Available pixi tasks (development clone)
| Task | Description |
|---|---|
build-callbacks | Compile C callback bridge (required before GPU tasks) |
hello | Hello triangle quickstart |
example-compute | Headless vector addition |
example-enumerate | List available GPU adapters |
example-clear | Cornflower-blue window (smoke test) |
example-triangle | RGB triangle in a window |
example-texture-sample | Texture sampling demo |
example-fire-sim | GPU fire simulation (compute + render) |
test | Non-GPU unit tests |
Core API
| Module | What it provides |
|---|---|
wgpu.instance | Instance — library entry point, adapter selection |
wgpu.adapter | Adapter — device creation |
wgpu.device | Device — create all GPU objects, submit work |
wgpu.buffer | Buffer — GPU memory allocation, mapping |
wgpu.texture | Texture, TextureView |
wgpu.shader | ShaderModule — WGSL compilation |
wgpu.pipeline | ComputePipeline, RenderPipeline |
wgpu.command | CommandEncoder, CommandBuffer |
wgpu.compute_pass | ComputePassEncoder |
wgpu.render_pass | RenderPassEncoder |
wgpu.bind_group | BindGroup, BindGroupLayout |
wgpu.gpu | GPU — high-level facade (compile + dispatch in ~5 lines) |
wgpu.rendercanvas | RenderCanvas — GLFW window + surface |
wgpu.diagnostics | preflight() — check library load, list adapters |
All types are re-exported from wgpu so from wgpu import Instance always works.
Lifetime and Ownership
Wrappers are RAII: GPU objects release automatically when they go out of scope. Two patterns to keep in mind:
Encoder types must be explicitly finished:
var enc = device.create_command_encoder("enc")
var cpass = enc.begin_compute_pass("pass")
# ...
cpass^.end() # consume the encoder
var cmd = enc^.finish("cmd") # consume and produce CommandBuffer
device.queue_submit(cmd^)
Pin resources that must outlive the GPU call:
var pipeline = device.create_compute_pipeline(...)

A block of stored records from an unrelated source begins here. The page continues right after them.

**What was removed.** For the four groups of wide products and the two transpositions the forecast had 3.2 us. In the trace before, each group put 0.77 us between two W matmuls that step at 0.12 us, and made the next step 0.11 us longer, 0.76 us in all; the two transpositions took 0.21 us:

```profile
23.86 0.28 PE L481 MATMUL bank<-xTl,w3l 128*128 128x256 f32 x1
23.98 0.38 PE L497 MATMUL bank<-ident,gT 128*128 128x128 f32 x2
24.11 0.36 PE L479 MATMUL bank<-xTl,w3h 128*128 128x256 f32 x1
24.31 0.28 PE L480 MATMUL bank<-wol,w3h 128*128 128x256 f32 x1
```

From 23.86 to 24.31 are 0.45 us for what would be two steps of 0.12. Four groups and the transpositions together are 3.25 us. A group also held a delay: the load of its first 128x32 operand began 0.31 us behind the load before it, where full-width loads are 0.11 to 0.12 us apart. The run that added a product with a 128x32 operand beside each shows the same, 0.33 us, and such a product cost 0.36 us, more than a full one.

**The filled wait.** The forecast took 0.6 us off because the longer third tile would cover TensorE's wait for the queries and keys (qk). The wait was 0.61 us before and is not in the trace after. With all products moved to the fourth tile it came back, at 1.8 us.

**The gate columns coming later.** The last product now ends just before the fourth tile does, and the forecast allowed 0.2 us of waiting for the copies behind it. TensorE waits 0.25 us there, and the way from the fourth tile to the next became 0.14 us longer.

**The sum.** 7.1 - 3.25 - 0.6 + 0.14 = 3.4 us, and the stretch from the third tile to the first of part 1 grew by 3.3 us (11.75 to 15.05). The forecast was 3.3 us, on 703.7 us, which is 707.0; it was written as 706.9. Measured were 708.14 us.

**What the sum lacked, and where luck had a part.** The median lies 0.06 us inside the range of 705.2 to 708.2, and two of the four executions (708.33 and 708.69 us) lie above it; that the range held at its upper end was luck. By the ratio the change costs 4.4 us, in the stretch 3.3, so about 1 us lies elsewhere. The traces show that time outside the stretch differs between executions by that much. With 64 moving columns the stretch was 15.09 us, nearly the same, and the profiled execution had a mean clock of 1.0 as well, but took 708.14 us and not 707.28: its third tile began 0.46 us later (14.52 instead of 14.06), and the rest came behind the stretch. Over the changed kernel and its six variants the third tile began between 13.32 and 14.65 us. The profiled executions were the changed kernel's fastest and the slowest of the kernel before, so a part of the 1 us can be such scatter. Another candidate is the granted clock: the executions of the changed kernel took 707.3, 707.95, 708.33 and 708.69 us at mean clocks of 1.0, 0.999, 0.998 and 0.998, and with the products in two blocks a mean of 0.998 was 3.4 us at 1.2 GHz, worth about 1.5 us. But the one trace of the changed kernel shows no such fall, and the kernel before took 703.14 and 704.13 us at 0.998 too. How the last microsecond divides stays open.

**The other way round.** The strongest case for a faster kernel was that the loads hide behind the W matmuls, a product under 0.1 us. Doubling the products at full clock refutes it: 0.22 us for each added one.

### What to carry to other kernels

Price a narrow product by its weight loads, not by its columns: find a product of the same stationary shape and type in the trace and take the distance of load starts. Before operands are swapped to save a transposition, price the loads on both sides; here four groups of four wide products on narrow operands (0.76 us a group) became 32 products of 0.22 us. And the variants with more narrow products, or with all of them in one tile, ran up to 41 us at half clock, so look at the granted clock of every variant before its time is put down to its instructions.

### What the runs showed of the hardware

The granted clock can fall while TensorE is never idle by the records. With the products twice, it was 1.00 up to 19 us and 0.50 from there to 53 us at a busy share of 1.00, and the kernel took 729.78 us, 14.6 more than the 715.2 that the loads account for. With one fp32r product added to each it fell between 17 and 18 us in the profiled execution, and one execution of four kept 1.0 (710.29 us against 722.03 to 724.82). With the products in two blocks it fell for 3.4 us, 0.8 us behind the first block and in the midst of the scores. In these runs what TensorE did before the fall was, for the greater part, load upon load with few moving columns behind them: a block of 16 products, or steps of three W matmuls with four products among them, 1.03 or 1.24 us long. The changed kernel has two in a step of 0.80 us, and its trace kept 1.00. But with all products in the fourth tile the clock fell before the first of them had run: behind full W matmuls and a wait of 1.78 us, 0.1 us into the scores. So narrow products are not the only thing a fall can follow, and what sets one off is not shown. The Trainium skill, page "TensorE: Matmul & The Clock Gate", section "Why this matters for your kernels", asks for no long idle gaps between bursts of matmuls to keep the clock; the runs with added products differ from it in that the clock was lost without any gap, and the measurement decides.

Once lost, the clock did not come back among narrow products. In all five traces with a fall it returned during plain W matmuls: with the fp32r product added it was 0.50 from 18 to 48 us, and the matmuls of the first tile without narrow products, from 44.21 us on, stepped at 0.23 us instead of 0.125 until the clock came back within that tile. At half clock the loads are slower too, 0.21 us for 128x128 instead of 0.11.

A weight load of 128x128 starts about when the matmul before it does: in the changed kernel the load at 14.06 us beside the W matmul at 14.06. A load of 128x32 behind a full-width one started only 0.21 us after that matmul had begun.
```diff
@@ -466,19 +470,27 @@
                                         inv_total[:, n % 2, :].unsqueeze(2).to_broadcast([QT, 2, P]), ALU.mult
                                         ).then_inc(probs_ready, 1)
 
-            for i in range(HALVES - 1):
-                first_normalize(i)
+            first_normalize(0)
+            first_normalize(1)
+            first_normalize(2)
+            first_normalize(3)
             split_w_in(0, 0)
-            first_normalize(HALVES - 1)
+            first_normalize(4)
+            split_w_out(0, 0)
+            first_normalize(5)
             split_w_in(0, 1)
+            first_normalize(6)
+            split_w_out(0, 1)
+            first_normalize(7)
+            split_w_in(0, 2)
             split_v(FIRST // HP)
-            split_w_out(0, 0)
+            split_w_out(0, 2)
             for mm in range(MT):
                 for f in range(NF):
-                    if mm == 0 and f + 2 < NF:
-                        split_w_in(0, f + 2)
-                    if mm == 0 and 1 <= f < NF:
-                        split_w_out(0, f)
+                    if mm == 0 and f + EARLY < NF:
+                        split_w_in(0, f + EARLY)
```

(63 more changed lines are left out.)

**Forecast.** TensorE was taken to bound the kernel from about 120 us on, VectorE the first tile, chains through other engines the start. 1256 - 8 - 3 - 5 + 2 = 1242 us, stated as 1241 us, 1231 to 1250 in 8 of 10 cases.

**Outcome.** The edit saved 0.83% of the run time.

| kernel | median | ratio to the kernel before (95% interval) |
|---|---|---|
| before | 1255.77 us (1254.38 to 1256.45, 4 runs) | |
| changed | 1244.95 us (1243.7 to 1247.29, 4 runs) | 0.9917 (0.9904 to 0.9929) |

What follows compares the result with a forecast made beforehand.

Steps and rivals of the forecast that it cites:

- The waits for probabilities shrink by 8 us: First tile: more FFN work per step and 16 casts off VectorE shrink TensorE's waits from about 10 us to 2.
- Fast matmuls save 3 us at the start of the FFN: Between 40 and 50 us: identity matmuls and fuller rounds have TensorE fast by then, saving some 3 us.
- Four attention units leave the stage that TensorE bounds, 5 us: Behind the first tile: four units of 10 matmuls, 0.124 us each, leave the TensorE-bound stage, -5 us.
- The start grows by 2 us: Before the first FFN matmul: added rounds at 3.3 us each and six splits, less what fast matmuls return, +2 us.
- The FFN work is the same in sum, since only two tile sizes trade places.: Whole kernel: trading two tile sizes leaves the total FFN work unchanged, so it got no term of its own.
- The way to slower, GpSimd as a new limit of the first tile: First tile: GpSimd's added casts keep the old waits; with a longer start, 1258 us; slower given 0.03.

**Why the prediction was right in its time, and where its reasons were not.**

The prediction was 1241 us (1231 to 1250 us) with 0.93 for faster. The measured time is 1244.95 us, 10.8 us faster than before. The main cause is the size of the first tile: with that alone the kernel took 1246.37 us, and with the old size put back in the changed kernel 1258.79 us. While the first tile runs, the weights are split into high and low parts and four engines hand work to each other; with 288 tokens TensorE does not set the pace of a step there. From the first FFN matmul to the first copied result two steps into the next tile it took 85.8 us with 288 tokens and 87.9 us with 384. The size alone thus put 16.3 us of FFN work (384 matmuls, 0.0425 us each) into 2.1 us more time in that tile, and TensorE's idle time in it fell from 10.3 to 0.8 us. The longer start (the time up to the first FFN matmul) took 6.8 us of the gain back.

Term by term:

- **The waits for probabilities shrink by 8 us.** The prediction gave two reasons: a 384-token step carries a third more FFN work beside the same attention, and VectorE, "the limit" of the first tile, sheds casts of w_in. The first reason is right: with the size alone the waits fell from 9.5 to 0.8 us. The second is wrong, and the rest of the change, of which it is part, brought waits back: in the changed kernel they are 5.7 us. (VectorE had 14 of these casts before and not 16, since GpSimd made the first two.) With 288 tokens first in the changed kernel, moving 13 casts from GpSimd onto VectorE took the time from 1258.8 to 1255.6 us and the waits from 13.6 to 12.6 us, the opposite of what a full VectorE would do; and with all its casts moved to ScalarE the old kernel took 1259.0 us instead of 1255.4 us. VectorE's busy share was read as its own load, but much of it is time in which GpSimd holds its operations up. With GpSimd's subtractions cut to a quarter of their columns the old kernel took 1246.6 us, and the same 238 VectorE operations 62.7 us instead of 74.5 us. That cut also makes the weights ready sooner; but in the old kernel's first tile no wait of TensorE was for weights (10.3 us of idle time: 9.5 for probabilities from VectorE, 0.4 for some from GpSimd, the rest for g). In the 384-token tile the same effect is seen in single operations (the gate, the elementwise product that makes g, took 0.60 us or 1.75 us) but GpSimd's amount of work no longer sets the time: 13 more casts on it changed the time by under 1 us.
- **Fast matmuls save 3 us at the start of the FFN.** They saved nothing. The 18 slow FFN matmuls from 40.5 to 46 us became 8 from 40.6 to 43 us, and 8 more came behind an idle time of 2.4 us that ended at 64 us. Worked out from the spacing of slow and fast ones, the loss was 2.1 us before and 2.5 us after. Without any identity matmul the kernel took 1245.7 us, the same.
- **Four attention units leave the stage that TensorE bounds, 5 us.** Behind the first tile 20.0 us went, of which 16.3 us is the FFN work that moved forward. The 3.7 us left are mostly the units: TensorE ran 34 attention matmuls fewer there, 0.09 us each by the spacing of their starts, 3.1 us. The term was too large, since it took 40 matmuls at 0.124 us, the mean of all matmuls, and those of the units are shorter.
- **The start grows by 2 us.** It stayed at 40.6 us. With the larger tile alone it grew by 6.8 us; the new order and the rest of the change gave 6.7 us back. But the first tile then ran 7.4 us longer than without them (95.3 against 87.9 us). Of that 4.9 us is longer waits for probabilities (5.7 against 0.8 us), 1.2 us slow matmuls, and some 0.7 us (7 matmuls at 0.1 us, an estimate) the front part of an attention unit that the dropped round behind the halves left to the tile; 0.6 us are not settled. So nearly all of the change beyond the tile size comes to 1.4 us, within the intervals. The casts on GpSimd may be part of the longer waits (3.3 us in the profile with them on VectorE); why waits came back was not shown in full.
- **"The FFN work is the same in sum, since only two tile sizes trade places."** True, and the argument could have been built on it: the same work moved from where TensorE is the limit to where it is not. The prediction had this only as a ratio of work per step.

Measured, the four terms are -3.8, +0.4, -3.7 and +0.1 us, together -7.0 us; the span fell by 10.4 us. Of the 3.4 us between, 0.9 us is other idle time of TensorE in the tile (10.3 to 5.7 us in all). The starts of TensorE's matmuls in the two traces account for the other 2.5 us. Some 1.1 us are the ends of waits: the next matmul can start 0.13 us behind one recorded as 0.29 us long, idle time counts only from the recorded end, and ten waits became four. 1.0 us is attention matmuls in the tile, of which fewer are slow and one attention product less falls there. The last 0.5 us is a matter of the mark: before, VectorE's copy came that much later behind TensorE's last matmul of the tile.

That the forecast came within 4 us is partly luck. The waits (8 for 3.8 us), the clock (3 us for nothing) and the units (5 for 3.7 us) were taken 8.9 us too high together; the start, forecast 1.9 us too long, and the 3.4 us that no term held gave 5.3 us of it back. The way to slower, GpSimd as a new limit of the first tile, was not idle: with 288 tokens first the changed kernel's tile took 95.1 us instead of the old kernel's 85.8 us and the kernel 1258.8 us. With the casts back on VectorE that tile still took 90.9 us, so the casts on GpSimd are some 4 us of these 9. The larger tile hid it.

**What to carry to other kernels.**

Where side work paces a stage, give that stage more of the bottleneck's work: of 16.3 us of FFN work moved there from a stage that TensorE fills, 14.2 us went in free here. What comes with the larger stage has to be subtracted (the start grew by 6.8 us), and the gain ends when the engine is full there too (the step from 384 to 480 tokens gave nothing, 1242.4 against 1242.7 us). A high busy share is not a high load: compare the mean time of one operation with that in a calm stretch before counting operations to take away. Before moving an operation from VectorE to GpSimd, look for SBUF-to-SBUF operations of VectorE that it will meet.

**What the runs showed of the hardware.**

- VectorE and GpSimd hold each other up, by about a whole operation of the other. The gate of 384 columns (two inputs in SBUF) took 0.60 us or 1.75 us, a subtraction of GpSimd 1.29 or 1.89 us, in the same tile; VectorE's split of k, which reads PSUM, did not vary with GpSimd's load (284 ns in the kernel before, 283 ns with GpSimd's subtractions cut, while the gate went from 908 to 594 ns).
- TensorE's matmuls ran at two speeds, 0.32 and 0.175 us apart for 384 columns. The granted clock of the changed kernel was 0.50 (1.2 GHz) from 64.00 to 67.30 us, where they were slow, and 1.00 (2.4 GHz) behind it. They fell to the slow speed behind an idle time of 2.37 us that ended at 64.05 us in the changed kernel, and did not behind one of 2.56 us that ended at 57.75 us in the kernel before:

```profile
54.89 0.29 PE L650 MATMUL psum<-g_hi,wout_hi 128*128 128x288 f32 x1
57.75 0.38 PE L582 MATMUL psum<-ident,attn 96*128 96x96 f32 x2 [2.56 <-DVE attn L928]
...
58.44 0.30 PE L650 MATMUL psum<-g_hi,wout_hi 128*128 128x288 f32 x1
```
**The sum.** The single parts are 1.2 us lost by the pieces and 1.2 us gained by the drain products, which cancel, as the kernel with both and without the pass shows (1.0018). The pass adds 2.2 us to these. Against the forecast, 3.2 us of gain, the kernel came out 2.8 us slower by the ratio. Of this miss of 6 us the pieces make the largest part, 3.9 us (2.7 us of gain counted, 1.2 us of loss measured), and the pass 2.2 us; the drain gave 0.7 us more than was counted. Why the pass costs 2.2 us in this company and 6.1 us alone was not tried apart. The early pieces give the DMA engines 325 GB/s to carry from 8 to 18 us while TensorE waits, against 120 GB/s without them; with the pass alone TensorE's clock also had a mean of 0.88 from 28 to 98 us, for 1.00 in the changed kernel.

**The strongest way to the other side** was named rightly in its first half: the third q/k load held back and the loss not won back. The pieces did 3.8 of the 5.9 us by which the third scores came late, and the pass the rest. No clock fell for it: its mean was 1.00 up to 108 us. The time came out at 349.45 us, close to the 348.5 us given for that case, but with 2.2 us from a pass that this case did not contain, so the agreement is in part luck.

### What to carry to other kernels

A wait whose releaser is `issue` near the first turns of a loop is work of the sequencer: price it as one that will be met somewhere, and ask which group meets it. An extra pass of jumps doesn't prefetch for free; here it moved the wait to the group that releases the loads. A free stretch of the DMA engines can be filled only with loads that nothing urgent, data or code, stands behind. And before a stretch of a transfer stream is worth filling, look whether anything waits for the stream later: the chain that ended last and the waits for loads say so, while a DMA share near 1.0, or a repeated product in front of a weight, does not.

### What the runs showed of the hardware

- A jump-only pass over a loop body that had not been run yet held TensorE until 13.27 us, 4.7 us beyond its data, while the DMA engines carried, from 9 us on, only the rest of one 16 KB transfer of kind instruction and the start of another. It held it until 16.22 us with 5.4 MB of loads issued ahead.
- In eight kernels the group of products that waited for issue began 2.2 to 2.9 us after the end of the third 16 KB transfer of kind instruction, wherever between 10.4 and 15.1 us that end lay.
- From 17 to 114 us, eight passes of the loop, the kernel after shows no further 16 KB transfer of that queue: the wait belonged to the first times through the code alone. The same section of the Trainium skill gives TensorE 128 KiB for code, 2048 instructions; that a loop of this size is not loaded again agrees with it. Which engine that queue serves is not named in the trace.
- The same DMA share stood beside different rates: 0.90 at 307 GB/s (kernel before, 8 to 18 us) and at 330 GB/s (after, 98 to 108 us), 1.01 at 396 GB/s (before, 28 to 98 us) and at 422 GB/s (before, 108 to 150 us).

var bg = device.create_bind_group(...)
device.queue_submit(cmd^)
_ = pipeline^ # prevent ASAP drop before GPU finishes
_ = bg^
device.poll(True)
The GPU facade (wgpu.gpu) handles these pins automatically.
Development Setup (cloning the repo)
git clone https://github.com/Hundo1018/wgpu-mojo
cd wgpu-mojo
pixi run build-callbacks # download wgpu-native + compile C bridges
pixi run test # non-GPU unit tests
pixi run hello # GPU smoke test — RGB triangle window
pixi run build-callbacks performs the same steps as setup-native.sh but
reads the native library version from ffi/wgpu-native-meta/wgpu-native-git-tag
and uses sources already present in the repo.
GPU driver prerequisites
| Platform | What to install |
|---|---|
| Linux | Vulkan: mesa-vulkan-drivers + libvulkan1, or NVIDIA proprietary drivers |
| macOS | Metal is built-in — no extra drivers needed |
| Windows | D3D12 or Vulkan — usually already present with GPU vendor drivers |
Platform support
linux-64 and osx-arm64 are fully supported via pixi.
osx-x86_64 and win-x64 can be built manually; see conda.recipe/recipe.yaml for the build steps.
Diagnostics
from wgpu.diagnostics import preflight
print(preflight())
Prints library search paths, load status, wgpu-native version, and available GPU adapters.